Data extract:

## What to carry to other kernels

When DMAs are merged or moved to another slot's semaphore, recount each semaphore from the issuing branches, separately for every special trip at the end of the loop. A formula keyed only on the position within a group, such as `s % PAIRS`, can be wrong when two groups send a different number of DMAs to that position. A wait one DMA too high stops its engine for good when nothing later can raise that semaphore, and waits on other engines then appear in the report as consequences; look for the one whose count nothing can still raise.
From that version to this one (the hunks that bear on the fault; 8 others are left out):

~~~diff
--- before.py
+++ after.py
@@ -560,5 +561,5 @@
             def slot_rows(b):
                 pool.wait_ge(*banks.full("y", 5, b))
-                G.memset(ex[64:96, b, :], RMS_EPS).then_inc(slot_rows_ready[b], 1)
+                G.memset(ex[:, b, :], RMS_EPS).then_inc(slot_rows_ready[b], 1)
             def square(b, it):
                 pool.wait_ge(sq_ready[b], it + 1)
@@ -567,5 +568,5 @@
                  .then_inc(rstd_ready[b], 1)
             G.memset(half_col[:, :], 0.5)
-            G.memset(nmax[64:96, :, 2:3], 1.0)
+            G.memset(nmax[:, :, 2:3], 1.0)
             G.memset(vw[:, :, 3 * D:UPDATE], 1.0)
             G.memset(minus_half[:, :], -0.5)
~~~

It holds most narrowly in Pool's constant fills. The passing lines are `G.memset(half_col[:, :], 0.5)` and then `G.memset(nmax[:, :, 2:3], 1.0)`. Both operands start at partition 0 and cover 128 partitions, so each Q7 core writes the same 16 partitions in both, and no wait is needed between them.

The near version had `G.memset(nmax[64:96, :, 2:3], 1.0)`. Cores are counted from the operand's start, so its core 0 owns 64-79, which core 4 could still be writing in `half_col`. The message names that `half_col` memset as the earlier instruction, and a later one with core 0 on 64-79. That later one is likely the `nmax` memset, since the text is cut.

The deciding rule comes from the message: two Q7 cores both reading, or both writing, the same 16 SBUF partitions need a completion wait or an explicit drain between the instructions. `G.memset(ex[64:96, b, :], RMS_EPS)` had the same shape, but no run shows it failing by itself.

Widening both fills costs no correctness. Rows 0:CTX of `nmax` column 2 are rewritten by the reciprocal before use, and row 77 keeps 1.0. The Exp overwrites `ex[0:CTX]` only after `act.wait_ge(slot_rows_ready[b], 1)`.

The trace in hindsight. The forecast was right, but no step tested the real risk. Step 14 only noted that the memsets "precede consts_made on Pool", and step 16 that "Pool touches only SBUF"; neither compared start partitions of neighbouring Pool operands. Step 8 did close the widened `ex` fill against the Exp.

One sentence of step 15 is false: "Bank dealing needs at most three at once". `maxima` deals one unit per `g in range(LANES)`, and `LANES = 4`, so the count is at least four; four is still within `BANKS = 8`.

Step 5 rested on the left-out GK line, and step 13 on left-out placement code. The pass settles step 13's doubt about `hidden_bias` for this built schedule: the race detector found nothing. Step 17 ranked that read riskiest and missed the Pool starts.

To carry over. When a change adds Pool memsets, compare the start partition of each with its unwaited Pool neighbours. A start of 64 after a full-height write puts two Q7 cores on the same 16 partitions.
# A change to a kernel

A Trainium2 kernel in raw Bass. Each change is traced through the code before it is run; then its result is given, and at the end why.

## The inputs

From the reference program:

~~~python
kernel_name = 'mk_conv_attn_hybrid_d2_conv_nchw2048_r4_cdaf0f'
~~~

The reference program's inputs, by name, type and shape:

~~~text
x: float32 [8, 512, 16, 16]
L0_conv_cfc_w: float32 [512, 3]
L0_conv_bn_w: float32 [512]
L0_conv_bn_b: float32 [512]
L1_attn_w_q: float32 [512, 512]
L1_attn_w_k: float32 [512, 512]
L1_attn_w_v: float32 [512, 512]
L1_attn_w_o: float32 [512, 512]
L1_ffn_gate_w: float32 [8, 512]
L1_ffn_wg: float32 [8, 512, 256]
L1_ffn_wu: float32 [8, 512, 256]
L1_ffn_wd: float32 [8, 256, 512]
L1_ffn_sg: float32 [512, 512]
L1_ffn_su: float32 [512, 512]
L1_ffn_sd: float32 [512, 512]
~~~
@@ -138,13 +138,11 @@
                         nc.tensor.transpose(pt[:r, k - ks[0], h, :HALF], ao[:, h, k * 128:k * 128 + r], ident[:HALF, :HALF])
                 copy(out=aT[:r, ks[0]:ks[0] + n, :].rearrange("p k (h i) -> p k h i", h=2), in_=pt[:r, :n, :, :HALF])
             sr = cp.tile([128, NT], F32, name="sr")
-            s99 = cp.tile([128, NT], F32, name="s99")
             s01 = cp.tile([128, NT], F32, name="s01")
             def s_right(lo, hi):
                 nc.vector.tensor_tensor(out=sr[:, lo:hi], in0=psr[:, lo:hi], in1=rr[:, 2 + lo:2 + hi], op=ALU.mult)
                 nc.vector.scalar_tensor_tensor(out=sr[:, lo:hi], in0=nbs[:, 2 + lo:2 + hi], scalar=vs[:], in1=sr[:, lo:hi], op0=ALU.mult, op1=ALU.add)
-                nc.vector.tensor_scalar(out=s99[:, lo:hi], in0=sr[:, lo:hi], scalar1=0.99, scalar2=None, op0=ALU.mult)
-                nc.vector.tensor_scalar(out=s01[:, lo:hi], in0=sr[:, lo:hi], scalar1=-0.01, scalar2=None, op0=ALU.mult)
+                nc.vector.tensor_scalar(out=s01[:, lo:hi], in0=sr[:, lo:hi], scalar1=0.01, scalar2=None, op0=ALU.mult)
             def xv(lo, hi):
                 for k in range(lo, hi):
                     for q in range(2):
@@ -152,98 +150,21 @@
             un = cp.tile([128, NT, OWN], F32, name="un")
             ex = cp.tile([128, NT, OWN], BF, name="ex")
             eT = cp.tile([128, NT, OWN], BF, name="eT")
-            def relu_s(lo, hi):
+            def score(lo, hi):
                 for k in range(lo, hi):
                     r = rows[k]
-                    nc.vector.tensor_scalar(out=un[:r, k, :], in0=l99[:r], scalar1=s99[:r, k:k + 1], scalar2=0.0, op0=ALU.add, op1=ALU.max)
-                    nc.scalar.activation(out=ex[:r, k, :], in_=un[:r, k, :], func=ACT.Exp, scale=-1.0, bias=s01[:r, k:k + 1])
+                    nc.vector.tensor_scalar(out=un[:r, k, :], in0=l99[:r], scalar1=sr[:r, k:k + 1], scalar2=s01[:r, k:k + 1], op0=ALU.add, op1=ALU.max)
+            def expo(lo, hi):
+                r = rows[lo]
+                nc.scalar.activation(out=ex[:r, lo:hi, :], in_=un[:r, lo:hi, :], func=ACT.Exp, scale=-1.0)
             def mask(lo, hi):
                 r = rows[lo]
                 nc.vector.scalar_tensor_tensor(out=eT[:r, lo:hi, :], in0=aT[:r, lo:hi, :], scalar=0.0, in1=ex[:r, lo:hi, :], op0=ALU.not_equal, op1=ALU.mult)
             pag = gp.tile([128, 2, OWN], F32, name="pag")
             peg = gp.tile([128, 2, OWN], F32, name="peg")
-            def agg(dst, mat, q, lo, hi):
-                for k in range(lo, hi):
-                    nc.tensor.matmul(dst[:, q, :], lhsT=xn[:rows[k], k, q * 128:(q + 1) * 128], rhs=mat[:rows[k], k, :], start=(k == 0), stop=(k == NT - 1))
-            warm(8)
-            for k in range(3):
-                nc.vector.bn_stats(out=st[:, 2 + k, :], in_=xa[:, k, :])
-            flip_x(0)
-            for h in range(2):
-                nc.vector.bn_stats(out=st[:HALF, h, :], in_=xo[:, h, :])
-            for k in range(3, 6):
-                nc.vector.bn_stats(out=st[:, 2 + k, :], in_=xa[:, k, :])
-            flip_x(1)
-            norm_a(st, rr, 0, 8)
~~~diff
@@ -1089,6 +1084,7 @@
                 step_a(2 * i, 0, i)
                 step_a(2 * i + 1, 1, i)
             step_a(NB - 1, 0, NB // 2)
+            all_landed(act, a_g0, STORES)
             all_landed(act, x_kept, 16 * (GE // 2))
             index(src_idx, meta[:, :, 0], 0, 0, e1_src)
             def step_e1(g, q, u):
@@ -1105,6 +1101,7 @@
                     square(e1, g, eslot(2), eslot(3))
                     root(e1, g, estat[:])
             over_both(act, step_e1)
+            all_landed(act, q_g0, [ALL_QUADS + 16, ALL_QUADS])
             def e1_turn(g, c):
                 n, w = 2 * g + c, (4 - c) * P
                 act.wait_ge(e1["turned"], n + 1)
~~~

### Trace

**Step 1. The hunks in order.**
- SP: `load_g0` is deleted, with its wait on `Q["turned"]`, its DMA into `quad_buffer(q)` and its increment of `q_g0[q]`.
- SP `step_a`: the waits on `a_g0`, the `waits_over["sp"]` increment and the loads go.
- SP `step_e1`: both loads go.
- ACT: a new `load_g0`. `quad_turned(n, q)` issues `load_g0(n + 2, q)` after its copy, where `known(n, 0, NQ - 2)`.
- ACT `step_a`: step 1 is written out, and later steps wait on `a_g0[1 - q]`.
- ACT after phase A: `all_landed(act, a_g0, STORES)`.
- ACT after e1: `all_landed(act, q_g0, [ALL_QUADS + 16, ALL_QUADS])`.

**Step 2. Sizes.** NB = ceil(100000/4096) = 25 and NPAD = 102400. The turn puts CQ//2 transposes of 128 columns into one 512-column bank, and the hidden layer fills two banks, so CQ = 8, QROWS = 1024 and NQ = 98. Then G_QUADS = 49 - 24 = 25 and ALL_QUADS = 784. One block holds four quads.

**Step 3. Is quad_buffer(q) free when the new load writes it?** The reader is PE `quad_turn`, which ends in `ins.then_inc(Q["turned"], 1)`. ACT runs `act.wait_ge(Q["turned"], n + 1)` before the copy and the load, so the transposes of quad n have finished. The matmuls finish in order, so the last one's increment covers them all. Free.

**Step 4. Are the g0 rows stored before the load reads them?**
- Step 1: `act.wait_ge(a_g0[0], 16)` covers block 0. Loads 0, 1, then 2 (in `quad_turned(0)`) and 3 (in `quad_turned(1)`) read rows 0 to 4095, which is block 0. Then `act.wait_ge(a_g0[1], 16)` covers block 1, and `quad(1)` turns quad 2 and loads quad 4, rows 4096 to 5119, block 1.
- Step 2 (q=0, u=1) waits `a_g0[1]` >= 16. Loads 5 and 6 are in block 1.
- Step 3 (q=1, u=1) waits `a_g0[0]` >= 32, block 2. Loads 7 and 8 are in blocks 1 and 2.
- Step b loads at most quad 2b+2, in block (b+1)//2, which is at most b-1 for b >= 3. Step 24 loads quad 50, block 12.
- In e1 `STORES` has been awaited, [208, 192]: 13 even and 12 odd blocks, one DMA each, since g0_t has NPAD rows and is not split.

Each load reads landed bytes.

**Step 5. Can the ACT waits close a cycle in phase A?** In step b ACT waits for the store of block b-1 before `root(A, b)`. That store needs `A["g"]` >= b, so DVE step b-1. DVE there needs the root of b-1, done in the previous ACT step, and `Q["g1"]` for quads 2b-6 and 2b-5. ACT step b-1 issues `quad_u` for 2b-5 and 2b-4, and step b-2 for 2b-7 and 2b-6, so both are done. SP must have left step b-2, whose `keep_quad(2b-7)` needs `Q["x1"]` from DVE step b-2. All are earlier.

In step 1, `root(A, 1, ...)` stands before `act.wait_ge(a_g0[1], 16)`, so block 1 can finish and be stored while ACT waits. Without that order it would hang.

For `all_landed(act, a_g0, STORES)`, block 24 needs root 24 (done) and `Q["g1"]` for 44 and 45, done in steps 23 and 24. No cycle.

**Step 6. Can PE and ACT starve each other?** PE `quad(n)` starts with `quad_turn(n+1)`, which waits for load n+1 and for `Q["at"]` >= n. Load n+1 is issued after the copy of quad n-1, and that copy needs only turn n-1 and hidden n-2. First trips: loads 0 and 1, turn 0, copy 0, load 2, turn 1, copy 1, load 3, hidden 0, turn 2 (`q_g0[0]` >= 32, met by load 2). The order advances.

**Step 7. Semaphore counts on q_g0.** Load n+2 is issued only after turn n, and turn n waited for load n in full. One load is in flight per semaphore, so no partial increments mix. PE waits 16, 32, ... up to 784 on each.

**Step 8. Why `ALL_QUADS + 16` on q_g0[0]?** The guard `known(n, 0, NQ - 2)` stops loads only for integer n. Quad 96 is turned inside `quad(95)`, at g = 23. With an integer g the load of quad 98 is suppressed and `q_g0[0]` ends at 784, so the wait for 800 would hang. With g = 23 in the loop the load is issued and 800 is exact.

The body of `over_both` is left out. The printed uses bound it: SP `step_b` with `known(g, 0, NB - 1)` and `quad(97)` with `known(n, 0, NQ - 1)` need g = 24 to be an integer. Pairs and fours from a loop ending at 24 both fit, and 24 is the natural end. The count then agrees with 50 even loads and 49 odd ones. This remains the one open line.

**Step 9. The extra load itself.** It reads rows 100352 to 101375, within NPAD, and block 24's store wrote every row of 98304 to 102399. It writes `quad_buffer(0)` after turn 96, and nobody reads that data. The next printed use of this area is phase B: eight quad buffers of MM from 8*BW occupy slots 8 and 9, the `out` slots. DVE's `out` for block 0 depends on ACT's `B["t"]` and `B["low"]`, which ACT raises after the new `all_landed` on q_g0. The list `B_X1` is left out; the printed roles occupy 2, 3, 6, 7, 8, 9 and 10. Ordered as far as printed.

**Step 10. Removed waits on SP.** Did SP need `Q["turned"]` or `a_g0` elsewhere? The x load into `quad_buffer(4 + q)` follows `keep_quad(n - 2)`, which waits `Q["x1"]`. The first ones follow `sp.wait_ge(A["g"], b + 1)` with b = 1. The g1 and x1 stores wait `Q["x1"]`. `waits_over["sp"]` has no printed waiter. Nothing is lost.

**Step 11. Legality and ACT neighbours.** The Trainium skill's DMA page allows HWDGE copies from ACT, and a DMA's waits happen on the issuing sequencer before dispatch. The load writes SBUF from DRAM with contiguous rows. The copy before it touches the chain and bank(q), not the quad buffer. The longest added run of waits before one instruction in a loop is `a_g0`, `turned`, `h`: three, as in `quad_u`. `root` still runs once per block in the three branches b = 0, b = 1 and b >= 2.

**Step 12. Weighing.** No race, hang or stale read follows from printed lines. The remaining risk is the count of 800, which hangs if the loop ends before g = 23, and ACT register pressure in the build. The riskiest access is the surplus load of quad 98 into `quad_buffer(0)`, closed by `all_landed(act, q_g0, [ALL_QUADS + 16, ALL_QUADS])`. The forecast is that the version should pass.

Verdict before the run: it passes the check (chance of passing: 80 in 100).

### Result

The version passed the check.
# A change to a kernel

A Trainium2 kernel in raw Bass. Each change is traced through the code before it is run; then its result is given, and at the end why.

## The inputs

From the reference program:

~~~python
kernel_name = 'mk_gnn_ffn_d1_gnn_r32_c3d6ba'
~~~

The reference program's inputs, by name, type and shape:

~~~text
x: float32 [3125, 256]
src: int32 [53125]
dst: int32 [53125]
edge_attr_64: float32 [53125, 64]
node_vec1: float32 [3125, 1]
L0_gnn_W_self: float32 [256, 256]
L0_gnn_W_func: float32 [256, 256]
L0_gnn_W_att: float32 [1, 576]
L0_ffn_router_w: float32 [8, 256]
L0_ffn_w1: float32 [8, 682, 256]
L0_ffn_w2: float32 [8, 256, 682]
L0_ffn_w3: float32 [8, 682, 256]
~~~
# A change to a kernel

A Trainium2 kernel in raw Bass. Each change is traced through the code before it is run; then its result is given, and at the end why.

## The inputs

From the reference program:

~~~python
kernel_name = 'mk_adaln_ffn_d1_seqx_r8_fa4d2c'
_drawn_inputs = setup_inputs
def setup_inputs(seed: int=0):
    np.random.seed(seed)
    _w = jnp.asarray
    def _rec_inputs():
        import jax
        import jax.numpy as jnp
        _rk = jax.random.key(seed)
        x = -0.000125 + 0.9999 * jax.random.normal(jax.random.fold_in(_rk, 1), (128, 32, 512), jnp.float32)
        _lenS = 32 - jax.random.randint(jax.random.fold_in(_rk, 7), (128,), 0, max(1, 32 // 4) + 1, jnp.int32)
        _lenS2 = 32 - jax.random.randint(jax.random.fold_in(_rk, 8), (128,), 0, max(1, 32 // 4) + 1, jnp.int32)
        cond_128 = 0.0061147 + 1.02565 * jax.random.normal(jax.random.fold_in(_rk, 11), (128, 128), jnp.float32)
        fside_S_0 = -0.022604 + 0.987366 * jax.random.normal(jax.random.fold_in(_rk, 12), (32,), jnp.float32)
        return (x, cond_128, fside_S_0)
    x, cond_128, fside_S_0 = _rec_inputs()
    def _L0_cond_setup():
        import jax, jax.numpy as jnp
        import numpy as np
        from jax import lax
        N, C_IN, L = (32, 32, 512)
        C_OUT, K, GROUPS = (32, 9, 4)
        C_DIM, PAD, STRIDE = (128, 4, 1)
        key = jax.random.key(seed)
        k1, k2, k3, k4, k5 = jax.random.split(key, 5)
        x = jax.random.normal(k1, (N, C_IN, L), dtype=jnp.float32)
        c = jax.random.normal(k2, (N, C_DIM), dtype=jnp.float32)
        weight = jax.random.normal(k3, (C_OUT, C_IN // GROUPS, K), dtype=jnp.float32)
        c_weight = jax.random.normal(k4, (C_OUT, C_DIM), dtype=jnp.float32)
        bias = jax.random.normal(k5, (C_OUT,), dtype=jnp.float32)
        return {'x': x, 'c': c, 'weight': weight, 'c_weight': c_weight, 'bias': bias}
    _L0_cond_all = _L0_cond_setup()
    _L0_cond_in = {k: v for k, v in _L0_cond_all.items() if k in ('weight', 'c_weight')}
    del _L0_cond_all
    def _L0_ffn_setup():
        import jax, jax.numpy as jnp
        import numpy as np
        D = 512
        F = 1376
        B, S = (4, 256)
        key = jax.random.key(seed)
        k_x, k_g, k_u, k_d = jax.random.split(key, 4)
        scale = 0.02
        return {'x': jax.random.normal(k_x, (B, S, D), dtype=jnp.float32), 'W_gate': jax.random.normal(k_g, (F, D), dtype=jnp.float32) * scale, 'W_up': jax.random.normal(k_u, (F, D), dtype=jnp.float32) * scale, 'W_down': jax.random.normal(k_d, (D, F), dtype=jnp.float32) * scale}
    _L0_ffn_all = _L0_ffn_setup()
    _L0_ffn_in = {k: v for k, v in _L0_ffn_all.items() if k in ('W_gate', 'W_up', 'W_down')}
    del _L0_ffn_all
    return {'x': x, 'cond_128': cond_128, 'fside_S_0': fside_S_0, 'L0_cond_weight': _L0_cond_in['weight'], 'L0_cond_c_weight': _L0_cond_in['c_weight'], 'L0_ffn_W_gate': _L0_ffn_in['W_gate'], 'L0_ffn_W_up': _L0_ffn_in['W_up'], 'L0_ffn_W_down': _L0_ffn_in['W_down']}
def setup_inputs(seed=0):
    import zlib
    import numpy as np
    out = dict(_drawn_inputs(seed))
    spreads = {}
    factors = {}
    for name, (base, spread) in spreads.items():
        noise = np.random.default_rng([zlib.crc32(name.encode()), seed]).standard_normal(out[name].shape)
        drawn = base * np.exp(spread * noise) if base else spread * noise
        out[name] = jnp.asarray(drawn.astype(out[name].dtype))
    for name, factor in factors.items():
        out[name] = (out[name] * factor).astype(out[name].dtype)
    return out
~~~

Your assignment:
Find the line with "800 is exact." in the entries above. Retype it and each line after it, exactly, through the line with "The body of", and stop there.

Response to the task:
**Step 8. Why `ALL_QUADS + 16` on q_g0[0]?** The guard `known(n, 0, NQ - 2)` stops loads only for integer n. Quad 96 is turned inside `quad(95)`, at g = 23. With an integer g the load of quad 98 is suppressed and `q_g0[0]` ends at 784, so the wait for 800 would hang. With g = 23 in the loop the load is issued and 800 is exact.

The body of `over_both` is left out. The printed uses bound it: SP `step_b` with `known(g, 0, NB - 1)` and `quad(97)` with `known(n, 0, NQ - 1)` need g = 24 to be an integer. Pairs and fours from a loop ending at 24 both fit, and 24 is the natural end. The count then agrees with 50 even loads and 49 odd ones. This remains the one open line.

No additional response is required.